Right now our managers are deciding to acquire more dedicated render nodes but it would be such a waste if we cannot force them to ALWAYs pick jobs up.

eamsler · October 8, 2018, 2:37pm

The “best” workaround I’ve found so far is to use the power management code to start Slaves as work comes on the farm with “Override startup order” to have the fastest machines first, but again the scheduling model doesn’t fit the ability because all Slaves are equal regardless of pools or groups.

You would want to have “Send Remote Command to Start Slave…” enabled as that will ensure the Slave will be started if the machine is already running. It would drive artists a bit nuts if it’s running as a standard app through as it will start the Slave on their machine every time the power management check is run.

Panupat · October 17, 2018, 3:22am

Thanks Eamsler. The problem however is that it is not guarantee : / when our workstations come online, around 20% of our 24/7 nodes will stop rendering, giving room to the workstations for some reason. So being the first to come online does not mean it will always be rendering.

I already developed an early prototype for our studio use where we store our own limit and machine priority and only start only as many slave as we need. However the task is become more complicating now with extra features requested from our CG Sup. Not to go into too much detail, instead of using start/stop slave as way to control limit, we’ll be using this tools to assign pools instead.

eamsler · October 17, 2018, 2:19pm

This sounds like a licensing problem. Do the idle nodes turn a peach/orange colour? You may just need to buy 20% more licenses.

Pools can be a good solution. Their purpose is a way to group jobs by a secondary priority that can be arbitrary on a per-Slave bases, but it can work for other purposes

Panupat · October 17, 2018, 4:25pm

No we have no orange nodes. We have 100+ Deadline license. Our Redshift plugin only has a limit of 50-ish (we duplicated it from MayaBatch to give it its own limit separate from Vray). When all workstations come online af night or during weekend there are 20-30 idle stations after limit’s been met.

And about secondary pools, that was the way I hoped it would work, but it’s not. Let me try to explain what we ran into during out experimentation.

We have around 20 nodes which are our top-tier nodes. On these, we give them pools to be used as primary pool. Let’s say, main

On the rest of the workstations we only give them sub pool.

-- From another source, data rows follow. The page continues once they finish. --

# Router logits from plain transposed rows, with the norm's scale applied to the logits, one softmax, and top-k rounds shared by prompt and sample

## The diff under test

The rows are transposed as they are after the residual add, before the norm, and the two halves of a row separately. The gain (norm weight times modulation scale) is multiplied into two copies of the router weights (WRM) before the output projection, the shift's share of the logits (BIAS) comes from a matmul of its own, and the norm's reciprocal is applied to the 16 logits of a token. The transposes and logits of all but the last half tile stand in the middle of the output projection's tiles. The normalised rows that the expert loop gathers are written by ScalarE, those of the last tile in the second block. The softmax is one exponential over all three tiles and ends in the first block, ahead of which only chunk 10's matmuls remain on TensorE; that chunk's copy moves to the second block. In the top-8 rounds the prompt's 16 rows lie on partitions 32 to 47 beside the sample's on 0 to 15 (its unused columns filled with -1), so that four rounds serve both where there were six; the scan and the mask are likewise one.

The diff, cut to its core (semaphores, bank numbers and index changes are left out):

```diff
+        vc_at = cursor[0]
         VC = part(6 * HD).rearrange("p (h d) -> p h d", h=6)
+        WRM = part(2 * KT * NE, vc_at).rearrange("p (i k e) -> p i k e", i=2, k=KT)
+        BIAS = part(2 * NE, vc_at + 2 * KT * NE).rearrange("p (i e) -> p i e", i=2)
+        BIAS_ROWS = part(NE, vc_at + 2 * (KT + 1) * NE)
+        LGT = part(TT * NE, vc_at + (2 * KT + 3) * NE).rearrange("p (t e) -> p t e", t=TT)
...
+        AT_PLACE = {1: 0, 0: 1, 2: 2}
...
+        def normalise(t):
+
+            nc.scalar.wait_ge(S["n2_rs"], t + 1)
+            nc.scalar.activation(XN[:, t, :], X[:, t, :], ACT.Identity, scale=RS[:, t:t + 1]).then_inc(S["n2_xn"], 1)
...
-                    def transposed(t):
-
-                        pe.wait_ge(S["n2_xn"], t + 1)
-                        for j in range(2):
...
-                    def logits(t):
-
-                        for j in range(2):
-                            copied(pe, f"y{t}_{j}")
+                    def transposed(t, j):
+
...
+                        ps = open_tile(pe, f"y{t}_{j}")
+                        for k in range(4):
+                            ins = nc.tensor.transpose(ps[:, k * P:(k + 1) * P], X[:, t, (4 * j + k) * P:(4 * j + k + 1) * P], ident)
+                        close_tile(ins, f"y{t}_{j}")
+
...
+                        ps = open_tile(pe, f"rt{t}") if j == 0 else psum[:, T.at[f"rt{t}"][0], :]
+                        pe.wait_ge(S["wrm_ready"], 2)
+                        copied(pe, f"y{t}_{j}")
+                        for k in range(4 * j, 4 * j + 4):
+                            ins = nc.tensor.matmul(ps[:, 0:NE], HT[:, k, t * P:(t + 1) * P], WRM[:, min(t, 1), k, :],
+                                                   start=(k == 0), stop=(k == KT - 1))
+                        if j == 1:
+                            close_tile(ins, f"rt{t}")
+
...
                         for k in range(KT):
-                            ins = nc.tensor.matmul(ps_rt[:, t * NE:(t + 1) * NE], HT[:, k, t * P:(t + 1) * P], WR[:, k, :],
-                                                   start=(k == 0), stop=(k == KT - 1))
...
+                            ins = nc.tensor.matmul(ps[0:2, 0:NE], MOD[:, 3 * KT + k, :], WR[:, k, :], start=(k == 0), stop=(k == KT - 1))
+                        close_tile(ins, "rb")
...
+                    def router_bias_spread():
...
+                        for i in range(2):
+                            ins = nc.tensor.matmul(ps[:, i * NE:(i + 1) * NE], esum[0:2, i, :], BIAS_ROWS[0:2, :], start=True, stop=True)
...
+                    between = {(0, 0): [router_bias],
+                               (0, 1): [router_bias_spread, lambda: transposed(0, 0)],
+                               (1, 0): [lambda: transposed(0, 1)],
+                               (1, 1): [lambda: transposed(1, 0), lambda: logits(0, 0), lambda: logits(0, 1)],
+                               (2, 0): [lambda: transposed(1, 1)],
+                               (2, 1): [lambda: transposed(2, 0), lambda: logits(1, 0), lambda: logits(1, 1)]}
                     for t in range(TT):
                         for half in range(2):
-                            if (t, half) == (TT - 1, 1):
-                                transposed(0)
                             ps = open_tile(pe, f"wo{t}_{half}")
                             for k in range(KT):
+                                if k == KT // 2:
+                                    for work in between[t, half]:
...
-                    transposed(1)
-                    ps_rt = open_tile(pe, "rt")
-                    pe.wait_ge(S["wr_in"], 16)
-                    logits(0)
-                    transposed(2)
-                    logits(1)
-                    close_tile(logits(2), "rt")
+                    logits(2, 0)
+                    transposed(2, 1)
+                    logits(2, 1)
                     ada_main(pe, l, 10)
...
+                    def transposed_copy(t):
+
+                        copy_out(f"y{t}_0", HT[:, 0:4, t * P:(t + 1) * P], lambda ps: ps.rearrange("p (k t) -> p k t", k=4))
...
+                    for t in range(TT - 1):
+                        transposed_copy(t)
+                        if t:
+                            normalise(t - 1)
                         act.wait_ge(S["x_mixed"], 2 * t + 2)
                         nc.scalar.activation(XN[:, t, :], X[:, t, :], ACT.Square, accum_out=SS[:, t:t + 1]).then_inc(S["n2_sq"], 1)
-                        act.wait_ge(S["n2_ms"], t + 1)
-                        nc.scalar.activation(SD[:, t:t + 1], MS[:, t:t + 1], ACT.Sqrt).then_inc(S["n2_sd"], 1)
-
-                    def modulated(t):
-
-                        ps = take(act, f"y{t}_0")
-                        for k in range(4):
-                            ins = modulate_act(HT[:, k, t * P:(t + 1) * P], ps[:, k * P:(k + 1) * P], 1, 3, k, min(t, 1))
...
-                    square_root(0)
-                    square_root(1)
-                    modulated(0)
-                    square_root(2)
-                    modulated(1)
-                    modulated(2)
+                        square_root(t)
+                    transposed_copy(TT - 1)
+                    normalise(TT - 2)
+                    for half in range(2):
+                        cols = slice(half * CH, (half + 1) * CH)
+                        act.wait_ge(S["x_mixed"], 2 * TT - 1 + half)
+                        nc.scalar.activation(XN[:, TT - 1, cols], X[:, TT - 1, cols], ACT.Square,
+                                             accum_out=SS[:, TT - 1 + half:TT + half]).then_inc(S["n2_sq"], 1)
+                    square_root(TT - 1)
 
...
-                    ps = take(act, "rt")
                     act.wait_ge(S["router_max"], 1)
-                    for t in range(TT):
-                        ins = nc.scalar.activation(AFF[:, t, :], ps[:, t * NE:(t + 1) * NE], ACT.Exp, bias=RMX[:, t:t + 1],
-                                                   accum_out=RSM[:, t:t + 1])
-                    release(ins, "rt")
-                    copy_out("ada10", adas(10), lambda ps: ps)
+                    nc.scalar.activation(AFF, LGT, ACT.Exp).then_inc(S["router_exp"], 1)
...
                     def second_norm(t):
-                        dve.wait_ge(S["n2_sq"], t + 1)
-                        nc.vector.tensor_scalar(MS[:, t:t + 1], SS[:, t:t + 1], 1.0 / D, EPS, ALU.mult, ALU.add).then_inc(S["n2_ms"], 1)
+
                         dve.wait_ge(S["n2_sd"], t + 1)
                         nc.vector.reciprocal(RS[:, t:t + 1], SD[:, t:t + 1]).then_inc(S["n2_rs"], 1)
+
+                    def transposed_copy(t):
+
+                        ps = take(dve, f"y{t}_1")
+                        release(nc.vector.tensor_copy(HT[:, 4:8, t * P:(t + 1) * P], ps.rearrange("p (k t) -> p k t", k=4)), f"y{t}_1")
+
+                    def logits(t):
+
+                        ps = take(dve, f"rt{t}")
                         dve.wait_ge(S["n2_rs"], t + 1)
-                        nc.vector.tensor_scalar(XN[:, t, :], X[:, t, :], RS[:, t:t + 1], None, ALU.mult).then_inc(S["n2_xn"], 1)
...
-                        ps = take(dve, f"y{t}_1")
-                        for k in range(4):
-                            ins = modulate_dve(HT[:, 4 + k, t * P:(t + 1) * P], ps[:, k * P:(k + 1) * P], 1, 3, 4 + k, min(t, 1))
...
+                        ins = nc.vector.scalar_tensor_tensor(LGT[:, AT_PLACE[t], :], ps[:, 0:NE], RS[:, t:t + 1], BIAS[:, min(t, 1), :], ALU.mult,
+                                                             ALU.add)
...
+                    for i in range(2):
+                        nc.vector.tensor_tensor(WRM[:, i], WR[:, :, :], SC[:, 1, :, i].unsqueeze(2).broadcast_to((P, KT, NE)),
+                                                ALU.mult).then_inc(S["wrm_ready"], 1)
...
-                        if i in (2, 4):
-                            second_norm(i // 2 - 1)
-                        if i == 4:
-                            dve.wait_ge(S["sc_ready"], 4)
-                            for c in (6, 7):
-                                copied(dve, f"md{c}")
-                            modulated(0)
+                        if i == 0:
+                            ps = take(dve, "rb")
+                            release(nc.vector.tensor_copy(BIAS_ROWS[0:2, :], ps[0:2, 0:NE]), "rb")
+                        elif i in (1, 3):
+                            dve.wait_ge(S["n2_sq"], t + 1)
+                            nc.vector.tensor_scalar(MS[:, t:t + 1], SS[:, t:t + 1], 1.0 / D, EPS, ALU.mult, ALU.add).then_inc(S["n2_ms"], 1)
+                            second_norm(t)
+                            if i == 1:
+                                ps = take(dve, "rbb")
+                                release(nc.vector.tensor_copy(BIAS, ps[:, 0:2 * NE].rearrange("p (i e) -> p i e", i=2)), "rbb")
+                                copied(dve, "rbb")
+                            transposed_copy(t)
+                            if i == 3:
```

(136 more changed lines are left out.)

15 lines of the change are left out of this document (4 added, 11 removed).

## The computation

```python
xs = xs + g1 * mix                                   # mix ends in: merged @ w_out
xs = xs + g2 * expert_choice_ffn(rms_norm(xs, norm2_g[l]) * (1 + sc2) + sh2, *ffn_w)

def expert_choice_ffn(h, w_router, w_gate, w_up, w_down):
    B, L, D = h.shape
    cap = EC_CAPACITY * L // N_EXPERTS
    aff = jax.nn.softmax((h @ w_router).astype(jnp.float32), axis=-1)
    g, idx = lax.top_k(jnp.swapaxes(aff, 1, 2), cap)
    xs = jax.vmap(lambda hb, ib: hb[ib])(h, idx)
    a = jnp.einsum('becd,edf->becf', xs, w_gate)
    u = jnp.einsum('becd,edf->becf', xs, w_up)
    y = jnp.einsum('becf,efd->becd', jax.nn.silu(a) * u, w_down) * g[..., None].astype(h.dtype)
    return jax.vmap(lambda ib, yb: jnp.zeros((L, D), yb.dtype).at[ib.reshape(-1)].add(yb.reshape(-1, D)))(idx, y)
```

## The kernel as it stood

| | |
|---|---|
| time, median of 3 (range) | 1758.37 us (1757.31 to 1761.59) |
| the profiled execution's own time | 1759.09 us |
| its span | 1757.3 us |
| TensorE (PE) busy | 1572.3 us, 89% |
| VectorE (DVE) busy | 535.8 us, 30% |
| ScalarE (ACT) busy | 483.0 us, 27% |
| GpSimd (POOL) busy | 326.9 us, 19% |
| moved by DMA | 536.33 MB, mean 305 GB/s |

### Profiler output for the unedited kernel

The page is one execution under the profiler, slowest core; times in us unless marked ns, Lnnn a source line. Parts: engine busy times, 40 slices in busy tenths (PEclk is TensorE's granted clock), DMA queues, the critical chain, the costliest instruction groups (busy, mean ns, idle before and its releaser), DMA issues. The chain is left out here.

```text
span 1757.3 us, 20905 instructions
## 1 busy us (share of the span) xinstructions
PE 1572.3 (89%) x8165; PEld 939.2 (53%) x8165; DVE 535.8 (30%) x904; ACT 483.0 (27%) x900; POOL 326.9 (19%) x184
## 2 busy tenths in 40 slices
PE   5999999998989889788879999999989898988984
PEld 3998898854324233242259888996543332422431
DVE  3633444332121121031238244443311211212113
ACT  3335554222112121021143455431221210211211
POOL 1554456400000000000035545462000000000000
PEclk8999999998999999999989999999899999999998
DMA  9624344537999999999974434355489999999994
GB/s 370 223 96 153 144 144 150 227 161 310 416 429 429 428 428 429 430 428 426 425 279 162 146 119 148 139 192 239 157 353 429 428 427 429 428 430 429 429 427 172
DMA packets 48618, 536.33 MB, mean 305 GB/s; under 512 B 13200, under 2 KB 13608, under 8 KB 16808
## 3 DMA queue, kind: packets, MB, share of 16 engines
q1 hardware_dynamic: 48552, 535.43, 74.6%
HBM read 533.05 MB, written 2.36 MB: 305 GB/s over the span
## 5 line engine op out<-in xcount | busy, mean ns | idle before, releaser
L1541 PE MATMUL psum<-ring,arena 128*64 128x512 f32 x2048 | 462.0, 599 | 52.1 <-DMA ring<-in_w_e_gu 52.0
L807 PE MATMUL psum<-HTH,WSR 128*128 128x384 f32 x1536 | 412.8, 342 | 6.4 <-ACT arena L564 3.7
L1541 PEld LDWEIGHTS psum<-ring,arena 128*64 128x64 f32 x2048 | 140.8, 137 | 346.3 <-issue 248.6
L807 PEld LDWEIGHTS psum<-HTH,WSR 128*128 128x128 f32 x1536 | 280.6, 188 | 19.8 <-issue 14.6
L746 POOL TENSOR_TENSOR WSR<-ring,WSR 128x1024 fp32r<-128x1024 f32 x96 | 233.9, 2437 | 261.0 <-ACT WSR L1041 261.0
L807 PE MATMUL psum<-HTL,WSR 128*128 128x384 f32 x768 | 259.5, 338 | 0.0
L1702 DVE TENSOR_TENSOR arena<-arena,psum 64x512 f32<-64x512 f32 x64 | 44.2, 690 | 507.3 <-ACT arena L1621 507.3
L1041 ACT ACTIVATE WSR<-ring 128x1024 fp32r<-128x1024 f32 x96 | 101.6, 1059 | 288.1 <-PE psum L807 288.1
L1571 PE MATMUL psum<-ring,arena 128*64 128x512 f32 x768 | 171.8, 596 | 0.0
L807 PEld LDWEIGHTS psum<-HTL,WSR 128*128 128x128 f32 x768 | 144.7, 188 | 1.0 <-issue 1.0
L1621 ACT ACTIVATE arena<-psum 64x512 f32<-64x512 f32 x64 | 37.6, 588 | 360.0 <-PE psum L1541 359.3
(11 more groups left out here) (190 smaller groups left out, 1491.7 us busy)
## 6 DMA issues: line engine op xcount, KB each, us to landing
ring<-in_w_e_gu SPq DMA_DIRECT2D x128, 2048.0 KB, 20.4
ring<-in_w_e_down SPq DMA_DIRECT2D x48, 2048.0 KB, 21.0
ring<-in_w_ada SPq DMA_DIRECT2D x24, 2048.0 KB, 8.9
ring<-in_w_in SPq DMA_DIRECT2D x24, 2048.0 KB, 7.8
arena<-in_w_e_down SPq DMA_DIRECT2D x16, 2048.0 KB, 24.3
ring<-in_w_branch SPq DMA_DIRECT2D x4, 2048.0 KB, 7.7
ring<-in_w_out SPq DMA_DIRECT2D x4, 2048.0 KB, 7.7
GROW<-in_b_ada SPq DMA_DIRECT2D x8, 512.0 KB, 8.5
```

Still, when all the sub machines come online, some of the main WILL go idle.

Scott_Klupfel · July 10, 2020, 5:37am

Is this something that could be accommodated in Balancer?
I.E. Have on-prem balancing as well as cloud orchestration so that workers can be activated based on configurable algorithms?

My current plan is to disable workers on slower machines while the higher specification machines are available to accept jobs.

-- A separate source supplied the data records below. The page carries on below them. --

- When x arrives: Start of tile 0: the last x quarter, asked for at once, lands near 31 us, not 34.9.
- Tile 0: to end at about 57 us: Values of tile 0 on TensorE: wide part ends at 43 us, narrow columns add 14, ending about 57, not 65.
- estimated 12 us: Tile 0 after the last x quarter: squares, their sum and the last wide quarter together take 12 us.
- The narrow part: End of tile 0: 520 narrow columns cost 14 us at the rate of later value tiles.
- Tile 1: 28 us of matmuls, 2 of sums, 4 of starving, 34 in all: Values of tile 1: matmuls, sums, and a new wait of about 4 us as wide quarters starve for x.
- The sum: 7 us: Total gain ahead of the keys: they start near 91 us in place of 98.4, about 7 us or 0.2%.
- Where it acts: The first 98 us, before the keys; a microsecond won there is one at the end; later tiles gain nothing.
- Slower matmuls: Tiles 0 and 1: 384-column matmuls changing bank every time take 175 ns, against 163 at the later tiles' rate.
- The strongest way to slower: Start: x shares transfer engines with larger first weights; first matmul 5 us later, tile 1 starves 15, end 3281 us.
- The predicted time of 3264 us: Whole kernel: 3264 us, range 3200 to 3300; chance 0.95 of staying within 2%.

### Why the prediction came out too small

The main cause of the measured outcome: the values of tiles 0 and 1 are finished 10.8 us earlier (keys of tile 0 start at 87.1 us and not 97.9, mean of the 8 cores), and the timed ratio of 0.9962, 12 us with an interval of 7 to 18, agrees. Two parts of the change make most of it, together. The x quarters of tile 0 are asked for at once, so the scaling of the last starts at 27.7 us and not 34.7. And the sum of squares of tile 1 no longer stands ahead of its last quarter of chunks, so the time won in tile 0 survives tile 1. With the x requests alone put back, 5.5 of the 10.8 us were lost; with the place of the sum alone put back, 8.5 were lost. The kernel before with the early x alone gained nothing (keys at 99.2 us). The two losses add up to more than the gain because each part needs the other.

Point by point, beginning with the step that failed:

eamsler · July 10, 2020, 4:01pm

The Balancer is on a deprecation path at the moment, but you could in theory write a plugin that would activate machines in order.

Actually, thinking a bit farther down, you could enable/disable machines.

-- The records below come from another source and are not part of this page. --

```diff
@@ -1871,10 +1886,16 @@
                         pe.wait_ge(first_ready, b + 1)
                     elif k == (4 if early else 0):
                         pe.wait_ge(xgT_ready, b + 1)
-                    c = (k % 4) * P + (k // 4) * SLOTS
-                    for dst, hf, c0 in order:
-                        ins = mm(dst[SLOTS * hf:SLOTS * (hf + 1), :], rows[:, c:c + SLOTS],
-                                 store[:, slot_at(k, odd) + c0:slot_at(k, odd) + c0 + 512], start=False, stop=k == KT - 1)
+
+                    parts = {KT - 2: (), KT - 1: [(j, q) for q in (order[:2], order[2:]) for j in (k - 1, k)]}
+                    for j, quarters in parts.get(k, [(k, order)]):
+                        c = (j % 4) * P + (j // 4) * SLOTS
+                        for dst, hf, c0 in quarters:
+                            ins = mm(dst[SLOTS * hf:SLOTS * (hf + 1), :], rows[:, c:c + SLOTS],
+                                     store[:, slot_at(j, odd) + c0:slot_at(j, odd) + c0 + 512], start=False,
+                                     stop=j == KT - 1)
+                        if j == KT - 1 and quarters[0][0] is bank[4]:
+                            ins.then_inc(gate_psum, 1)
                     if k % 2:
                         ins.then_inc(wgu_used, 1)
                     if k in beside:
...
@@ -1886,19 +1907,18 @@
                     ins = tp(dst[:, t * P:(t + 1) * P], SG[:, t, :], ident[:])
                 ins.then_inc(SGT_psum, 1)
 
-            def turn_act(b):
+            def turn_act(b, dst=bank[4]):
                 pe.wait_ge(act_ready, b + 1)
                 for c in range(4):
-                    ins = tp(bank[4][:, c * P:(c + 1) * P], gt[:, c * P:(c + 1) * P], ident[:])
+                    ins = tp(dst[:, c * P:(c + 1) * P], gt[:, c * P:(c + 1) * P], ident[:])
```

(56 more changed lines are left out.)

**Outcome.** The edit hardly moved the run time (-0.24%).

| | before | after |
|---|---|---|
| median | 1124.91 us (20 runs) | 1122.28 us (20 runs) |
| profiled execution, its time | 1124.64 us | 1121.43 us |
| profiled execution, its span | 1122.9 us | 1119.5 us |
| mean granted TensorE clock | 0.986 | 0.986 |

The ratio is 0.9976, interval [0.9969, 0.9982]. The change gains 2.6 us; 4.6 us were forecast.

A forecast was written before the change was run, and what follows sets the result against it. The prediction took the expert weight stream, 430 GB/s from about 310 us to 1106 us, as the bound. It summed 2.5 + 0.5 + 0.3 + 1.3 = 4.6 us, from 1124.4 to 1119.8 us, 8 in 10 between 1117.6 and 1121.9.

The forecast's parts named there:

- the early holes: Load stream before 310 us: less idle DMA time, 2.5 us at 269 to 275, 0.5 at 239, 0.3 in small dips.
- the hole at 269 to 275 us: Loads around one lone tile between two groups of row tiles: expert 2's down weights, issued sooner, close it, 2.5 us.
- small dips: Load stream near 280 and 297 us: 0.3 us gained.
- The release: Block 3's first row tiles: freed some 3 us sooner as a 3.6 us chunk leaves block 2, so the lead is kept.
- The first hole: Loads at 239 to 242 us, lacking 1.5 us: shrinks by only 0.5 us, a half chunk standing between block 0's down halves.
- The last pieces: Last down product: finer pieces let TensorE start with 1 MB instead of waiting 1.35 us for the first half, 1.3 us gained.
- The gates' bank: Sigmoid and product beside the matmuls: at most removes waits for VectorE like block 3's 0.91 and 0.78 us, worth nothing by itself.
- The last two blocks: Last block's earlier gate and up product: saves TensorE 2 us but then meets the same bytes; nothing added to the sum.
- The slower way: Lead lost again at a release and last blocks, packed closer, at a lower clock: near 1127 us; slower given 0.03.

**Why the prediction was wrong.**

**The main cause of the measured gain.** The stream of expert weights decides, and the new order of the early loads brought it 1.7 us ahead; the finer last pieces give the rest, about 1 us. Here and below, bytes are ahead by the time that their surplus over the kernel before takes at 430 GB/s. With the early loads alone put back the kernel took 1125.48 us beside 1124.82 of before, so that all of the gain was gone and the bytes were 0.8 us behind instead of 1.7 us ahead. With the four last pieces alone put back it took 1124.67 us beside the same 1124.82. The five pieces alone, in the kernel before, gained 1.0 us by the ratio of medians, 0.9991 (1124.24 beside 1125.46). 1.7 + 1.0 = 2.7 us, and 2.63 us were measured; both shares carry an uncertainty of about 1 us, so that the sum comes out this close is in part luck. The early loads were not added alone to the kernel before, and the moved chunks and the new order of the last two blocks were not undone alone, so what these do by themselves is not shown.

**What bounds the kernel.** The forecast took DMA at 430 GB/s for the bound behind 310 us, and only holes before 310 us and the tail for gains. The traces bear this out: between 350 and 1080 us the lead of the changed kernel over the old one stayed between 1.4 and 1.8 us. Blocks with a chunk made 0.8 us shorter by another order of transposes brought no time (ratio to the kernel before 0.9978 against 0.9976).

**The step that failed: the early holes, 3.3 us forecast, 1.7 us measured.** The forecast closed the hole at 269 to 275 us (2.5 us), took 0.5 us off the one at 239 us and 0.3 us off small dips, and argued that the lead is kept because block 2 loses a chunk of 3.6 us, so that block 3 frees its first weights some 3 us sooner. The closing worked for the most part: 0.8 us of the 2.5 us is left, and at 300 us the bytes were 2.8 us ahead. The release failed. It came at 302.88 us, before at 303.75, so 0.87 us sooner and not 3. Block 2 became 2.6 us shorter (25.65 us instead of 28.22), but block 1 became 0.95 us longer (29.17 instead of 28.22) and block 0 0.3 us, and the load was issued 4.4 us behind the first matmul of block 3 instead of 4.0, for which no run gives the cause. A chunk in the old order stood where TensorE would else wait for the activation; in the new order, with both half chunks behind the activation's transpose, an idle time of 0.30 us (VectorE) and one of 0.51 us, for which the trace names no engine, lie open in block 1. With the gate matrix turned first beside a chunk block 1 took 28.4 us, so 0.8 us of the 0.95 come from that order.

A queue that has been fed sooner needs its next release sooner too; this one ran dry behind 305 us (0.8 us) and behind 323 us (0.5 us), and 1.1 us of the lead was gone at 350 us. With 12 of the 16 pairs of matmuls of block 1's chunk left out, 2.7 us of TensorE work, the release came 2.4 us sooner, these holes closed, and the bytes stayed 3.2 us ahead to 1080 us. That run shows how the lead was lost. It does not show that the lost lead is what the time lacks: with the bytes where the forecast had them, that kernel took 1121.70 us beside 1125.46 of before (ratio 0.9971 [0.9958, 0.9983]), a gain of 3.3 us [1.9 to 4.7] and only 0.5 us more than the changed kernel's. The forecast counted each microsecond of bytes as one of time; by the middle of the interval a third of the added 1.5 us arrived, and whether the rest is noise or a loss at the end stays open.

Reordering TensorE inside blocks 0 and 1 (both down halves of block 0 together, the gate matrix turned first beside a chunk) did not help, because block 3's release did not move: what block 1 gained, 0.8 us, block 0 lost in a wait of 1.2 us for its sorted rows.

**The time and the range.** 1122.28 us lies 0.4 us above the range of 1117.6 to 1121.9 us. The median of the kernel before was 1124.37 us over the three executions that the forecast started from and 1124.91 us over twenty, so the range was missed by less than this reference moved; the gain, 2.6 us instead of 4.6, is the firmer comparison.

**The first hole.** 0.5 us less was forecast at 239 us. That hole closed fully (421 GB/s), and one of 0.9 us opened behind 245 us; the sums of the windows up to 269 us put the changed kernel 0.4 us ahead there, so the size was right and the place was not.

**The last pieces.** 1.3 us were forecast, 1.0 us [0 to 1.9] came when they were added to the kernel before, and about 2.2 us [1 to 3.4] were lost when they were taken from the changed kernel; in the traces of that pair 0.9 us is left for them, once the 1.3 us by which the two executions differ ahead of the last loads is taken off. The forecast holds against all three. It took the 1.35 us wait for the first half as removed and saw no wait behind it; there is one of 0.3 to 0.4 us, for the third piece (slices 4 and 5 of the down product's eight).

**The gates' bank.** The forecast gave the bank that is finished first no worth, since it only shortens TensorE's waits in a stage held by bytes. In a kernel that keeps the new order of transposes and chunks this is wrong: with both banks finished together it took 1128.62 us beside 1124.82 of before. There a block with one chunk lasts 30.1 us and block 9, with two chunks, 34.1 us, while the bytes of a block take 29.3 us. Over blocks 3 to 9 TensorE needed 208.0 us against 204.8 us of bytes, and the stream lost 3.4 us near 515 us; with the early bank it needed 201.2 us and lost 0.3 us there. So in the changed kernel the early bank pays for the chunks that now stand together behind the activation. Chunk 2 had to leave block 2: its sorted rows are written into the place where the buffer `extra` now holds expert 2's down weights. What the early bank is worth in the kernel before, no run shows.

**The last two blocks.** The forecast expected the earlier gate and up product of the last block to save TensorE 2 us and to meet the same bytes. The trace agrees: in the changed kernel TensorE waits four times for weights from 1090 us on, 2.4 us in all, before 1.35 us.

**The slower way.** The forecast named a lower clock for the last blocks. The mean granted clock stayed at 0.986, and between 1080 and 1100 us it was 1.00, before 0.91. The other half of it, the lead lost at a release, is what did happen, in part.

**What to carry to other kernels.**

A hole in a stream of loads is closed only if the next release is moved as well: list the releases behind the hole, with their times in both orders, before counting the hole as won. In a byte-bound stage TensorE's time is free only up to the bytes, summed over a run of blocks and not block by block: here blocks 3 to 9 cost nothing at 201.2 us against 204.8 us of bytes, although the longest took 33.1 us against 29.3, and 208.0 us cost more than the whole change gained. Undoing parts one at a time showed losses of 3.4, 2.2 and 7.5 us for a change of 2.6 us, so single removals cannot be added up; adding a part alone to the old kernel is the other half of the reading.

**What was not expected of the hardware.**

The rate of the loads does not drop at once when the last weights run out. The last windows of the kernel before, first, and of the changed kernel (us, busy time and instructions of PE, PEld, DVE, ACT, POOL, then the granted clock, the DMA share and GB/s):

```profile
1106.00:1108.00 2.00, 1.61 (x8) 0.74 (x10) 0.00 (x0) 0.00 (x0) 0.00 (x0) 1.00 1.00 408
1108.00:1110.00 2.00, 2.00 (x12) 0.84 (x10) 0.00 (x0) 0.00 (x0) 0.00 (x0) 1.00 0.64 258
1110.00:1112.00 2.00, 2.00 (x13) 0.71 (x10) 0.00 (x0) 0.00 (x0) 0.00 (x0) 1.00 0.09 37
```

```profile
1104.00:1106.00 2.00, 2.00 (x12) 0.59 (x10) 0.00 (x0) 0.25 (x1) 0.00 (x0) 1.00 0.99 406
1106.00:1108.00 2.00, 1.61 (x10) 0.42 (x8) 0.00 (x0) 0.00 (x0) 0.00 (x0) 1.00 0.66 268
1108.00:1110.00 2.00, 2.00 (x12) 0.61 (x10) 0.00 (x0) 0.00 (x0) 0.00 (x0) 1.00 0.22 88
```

What’s worked out-of-the-box is enabling the power management as it has the ability to wake machines in a specific order.

NewJohnny · September 24, 2020, 5:22pm

This is a 15 year old problem that customers have been asking to be fixed and Thinkbox has refused to do anything about it. If this was a directive that came down from the top, it would be fixed within a week. It’s pretty clear to me that our needs don’t matter.

Eamsler, thanks for trying to help but band-aids are not the solution. If it comes down to buying a new render farm or giving up on Deadline, then I’ll be looking elsewhere.

Panupat · October 5, 2021, 10:04am

An update: I left my previous studio a year ago but at the end I wrote my own solution.

I put all machines in our own database with a speed column. I then query the list sorted by speed, and send the start slave command only enough to fill our Redshift license plus 5 or so as backup. The rest of the slave I sent a force stop command. The script was set to run on a 15 minute interval with tools for artist to schedule their machine up to a month in advance when they wanted their workstation included/excluded from the farm.